With the case of C++, you need to perform bound and other checking yourself. However, you have the luxury of using Exception Handling, which will prevent crash during events beyond your control.
The bottom line is, C++ codes themselves are not crash proof, but a good design and development can make them to be so.
In general, you can't make a C++ API crash-proof, but there are techniques that can be used to make it more robust. Off the top of my head (and by no means exhaustive) for your particular example:
Sanity check input data where possible
Buffer limit checks in the data processing code
Edge and corner case testing
Fuzz testing
Putting problem inputs in the unit test for regression avoidance
If "crash proof" only mean that you want to ensure that you have enough information to investigate crash after it occurred solution can be simple. Most cases when debugging information is lost during crash resulted from corruption and/or loss of stack data due to illegal memory operation by code running in one of threads. If you have few places where you call library or SDK that you don't trust you can simply save the stack trace right before making call into that library at some memory location pointed to by global variable that will be included into partial or full memory dump generated by system when your application crashes. On windows such functionality provided by CrtDbg API.On Linux you can use backtrace API - just search doc on show_stackframe(). If you loose your stack information you can then instruct your debugger to use that location in memory as top of the stack after you loaded your dump file. Well it is not very simple after all, but if you haunted by memory dumps without any clue what happened it may help.

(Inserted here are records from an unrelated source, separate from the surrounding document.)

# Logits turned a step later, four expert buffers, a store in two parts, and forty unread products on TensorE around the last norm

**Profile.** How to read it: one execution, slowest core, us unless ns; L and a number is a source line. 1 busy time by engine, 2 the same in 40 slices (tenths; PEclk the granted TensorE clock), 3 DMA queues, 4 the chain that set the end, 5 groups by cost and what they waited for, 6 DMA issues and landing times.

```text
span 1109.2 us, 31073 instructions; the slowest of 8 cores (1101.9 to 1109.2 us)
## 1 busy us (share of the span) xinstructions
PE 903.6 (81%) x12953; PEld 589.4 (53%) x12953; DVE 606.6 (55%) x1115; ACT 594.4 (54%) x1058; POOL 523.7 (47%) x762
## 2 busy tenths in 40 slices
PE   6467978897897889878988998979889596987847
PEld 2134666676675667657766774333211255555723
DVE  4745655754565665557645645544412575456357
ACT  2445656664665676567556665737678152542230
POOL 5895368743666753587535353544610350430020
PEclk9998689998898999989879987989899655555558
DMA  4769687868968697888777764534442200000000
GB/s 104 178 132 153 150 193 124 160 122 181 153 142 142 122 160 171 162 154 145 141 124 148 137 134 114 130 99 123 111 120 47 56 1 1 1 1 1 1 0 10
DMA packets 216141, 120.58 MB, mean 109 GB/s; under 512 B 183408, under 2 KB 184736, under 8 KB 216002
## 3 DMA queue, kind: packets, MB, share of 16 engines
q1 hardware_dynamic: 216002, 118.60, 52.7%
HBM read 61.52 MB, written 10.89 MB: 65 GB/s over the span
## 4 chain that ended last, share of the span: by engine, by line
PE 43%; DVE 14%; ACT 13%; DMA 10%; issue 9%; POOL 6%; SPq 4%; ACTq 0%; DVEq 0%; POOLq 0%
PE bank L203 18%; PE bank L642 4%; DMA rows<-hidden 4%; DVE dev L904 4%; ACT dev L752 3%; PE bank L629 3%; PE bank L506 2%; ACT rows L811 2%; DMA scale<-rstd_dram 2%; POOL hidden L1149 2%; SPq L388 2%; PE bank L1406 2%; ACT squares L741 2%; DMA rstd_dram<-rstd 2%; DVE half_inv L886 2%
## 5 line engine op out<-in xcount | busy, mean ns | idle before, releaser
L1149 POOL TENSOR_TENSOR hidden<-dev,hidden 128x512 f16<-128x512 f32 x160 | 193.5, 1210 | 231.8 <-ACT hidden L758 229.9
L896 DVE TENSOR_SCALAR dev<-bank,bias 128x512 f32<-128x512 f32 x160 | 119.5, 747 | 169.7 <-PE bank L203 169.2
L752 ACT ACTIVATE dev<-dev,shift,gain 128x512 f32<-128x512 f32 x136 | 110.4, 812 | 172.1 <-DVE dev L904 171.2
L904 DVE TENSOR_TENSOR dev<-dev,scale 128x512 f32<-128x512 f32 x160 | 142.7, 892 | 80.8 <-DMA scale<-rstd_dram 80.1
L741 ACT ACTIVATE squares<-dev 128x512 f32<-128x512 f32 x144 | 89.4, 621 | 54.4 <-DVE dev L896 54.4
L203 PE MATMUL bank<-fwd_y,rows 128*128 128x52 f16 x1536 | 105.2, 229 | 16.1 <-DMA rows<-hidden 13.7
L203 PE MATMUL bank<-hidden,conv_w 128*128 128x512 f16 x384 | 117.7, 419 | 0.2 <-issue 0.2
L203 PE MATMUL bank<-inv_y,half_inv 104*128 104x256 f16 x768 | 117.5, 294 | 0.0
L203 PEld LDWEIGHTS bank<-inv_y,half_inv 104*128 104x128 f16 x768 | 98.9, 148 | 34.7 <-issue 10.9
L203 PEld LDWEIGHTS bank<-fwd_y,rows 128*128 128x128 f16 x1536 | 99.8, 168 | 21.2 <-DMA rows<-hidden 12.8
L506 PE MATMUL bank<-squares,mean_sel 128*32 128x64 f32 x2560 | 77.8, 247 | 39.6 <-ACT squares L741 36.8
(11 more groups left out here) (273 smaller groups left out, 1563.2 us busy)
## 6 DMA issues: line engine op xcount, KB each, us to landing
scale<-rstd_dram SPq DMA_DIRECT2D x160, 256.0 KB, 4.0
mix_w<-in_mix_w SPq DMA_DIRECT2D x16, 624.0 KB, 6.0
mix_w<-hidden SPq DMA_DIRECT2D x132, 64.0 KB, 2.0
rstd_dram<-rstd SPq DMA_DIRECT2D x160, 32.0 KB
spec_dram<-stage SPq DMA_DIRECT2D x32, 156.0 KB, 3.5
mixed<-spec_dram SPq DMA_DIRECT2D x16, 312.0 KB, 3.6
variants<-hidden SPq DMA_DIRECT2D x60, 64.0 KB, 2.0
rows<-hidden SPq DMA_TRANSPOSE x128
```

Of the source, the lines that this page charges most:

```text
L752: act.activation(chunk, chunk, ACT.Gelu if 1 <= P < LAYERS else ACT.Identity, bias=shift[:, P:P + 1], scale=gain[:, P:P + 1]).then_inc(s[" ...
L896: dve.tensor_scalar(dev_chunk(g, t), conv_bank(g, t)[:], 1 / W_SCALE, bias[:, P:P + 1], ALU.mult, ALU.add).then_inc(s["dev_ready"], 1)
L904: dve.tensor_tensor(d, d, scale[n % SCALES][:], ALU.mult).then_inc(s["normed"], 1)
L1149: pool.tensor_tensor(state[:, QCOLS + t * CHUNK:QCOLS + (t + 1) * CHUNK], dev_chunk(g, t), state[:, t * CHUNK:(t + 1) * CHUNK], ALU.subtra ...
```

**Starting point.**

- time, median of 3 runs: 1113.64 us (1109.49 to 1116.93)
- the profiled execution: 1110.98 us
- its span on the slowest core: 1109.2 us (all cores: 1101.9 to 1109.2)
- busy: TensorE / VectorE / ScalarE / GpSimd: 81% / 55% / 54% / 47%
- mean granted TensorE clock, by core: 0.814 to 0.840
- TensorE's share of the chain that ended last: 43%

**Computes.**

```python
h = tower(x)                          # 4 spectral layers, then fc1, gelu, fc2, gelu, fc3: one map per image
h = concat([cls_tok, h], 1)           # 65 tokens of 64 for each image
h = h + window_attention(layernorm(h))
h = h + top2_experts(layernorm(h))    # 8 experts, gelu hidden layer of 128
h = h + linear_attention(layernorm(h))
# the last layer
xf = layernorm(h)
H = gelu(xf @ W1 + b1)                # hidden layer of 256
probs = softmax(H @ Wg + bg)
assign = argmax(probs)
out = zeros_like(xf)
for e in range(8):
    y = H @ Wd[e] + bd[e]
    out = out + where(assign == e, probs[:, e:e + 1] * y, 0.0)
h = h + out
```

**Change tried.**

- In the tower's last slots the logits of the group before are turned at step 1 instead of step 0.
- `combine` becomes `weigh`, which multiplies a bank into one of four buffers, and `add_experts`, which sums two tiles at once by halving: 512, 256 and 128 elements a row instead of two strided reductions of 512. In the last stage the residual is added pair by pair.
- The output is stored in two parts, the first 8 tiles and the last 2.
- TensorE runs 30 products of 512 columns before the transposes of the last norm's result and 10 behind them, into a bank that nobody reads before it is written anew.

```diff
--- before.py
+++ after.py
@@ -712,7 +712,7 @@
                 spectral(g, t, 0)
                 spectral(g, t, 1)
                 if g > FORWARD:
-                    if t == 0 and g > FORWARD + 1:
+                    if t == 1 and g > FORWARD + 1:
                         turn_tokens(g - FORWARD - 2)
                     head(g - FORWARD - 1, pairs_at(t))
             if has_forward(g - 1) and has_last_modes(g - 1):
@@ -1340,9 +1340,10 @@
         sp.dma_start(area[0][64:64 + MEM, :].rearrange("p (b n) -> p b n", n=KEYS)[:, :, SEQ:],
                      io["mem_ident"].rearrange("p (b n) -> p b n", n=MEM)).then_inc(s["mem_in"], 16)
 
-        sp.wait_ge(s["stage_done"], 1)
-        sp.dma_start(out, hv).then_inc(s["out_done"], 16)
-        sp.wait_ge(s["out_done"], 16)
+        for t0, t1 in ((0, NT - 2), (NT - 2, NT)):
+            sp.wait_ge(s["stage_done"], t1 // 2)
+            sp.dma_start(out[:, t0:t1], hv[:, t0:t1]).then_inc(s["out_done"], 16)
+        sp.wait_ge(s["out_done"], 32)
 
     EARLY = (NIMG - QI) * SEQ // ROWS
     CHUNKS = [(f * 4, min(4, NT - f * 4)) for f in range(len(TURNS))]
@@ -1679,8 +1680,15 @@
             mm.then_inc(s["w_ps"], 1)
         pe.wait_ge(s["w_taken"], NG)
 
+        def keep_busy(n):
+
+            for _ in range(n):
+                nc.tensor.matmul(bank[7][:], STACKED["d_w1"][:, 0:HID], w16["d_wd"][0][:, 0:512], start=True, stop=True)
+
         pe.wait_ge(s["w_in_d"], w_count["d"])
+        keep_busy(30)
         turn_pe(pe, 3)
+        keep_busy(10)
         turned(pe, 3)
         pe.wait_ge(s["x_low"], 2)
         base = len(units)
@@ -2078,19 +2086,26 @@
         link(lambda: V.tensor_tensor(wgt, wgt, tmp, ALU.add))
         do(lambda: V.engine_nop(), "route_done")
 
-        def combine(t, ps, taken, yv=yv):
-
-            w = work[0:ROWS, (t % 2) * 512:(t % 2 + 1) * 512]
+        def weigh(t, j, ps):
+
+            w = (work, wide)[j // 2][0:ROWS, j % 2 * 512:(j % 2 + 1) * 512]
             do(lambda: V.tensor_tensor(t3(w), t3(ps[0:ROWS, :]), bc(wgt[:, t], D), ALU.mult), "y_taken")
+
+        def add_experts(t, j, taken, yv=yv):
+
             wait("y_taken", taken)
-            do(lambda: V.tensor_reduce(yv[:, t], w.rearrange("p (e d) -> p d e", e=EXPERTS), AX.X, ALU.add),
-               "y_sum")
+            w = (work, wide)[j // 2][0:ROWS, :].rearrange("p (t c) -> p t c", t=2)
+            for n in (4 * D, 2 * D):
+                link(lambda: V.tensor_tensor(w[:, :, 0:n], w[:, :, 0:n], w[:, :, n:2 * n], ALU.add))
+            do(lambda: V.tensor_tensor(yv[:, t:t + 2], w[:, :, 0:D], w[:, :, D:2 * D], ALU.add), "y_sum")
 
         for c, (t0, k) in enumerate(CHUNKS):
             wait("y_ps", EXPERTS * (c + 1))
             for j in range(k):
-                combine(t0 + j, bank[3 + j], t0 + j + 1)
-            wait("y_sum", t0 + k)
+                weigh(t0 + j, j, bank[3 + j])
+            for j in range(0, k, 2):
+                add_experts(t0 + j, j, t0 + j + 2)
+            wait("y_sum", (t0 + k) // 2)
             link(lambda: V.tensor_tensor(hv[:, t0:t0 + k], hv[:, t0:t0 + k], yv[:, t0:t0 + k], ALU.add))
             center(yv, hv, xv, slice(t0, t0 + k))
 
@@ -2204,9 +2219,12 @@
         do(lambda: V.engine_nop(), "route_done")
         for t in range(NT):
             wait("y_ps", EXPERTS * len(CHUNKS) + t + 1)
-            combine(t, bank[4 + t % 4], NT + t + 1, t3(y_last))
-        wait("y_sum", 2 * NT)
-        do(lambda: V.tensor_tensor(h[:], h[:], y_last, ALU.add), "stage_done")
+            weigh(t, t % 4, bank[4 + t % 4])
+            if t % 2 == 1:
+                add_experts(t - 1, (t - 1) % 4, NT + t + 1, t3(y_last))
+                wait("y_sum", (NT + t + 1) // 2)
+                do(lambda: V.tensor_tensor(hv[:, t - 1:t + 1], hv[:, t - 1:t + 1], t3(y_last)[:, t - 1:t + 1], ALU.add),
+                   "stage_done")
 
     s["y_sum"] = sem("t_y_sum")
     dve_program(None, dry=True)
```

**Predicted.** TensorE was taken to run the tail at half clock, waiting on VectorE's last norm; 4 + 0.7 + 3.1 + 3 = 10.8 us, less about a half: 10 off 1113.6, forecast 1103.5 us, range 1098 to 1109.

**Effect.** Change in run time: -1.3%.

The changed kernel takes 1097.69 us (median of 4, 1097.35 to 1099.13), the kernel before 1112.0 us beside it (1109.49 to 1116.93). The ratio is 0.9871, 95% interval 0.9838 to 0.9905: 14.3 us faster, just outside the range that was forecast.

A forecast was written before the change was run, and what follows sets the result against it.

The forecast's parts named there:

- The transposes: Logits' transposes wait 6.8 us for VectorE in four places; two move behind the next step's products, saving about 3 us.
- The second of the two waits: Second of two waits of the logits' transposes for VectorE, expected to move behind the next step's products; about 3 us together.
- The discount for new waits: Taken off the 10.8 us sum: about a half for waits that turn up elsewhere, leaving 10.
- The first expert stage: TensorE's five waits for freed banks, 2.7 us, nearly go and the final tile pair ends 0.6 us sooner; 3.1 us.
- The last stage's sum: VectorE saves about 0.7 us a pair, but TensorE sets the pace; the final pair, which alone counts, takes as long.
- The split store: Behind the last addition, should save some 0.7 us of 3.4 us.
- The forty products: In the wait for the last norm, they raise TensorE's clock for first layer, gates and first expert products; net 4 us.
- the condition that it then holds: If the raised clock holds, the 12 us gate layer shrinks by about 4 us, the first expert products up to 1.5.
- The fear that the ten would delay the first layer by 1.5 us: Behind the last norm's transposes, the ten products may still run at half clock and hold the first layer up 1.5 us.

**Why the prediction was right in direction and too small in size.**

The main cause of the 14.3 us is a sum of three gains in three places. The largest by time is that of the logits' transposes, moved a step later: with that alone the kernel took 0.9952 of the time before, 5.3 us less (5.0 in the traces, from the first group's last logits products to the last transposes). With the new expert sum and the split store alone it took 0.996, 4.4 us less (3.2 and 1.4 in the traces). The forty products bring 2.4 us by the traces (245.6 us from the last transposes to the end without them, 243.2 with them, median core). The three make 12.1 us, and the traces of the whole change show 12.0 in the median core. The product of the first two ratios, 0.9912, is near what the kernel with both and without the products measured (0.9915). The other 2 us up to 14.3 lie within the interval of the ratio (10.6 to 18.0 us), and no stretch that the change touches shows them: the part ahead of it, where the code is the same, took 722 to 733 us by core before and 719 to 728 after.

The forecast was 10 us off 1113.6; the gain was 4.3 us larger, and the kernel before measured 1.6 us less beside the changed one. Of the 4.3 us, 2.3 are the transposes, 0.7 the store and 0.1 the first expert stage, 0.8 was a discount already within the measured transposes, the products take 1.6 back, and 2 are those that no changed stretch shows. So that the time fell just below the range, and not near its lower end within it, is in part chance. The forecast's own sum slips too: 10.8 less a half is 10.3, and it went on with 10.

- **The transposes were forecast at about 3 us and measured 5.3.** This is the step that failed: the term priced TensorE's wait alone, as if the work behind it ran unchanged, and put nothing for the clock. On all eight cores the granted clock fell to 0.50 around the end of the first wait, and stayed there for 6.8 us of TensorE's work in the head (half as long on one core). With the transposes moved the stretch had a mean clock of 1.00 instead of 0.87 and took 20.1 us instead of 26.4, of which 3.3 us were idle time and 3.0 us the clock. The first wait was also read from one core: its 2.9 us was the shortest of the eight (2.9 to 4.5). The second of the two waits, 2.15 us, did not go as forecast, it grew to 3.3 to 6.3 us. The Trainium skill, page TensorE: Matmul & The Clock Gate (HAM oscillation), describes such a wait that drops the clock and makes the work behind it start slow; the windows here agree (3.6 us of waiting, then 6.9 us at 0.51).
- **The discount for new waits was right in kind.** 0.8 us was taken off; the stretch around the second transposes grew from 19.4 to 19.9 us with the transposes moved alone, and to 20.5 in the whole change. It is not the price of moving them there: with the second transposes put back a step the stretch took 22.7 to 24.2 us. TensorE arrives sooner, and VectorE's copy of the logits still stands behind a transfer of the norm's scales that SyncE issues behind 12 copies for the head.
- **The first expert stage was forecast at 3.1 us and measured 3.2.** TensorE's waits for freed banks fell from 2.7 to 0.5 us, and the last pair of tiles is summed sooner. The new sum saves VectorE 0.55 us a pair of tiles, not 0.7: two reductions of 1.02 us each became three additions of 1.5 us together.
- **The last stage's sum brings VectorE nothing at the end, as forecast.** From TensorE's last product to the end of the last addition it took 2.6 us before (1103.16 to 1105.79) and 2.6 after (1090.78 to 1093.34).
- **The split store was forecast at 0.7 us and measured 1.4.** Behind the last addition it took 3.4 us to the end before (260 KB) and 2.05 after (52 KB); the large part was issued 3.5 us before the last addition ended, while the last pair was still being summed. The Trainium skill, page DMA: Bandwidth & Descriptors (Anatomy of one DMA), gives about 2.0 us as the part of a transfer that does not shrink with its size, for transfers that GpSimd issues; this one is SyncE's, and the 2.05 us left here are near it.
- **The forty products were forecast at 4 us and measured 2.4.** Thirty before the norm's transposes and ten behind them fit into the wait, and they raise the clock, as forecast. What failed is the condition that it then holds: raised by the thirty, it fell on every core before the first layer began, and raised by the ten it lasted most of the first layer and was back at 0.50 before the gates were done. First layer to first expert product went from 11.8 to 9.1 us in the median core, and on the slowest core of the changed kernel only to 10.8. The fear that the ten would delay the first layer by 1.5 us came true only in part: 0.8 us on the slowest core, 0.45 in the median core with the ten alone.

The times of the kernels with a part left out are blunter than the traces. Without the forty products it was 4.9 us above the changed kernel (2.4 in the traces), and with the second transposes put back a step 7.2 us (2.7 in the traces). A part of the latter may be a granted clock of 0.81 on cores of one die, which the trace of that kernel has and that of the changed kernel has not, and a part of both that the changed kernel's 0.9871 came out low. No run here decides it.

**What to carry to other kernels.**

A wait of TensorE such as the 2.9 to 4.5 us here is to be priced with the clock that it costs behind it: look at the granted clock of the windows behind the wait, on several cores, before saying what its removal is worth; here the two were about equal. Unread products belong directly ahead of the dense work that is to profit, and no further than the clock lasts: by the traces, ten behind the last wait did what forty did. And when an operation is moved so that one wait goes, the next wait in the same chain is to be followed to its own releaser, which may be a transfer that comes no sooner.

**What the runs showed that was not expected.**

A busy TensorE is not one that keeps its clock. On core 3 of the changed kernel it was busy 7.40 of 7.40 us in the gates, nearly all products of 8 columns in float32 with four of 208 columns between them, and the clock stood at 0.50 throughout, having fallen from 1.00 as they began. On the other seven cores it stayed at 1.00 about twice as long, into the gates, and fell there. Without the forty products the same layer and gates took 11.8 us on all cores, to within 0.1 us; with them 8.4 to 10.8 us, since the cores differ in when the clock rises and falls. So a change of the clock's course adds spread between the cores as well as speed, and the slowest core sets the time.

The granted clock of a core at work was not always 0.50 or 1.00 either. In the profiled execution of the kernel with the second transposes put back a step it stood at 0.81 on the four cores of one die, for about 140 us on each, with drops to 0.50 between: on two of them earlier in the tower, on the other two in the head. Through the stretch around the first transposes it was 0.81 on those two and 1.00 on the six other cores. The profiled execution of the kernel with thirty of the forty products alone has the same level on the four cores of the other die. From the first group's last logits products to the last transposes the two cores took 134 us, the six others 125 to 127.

Another trick often used in embedded applications is cycled memory buffer for detailed logging. Logging to the buffer is very cheap since it is never saved, but you can get idea on what happen milliseconds before crash by looking at content of the buffer in your memory dump after the crash.
Actually, using bounds checking makes your application more likely to crash!
This is good design because it means that if your program is working, it's that much more likely to be working /correctly/, rather than working incorrectly.
That said, a given application can't be made "crash proof", strictly speaking, until the Halting Problem has been solved. Good luck!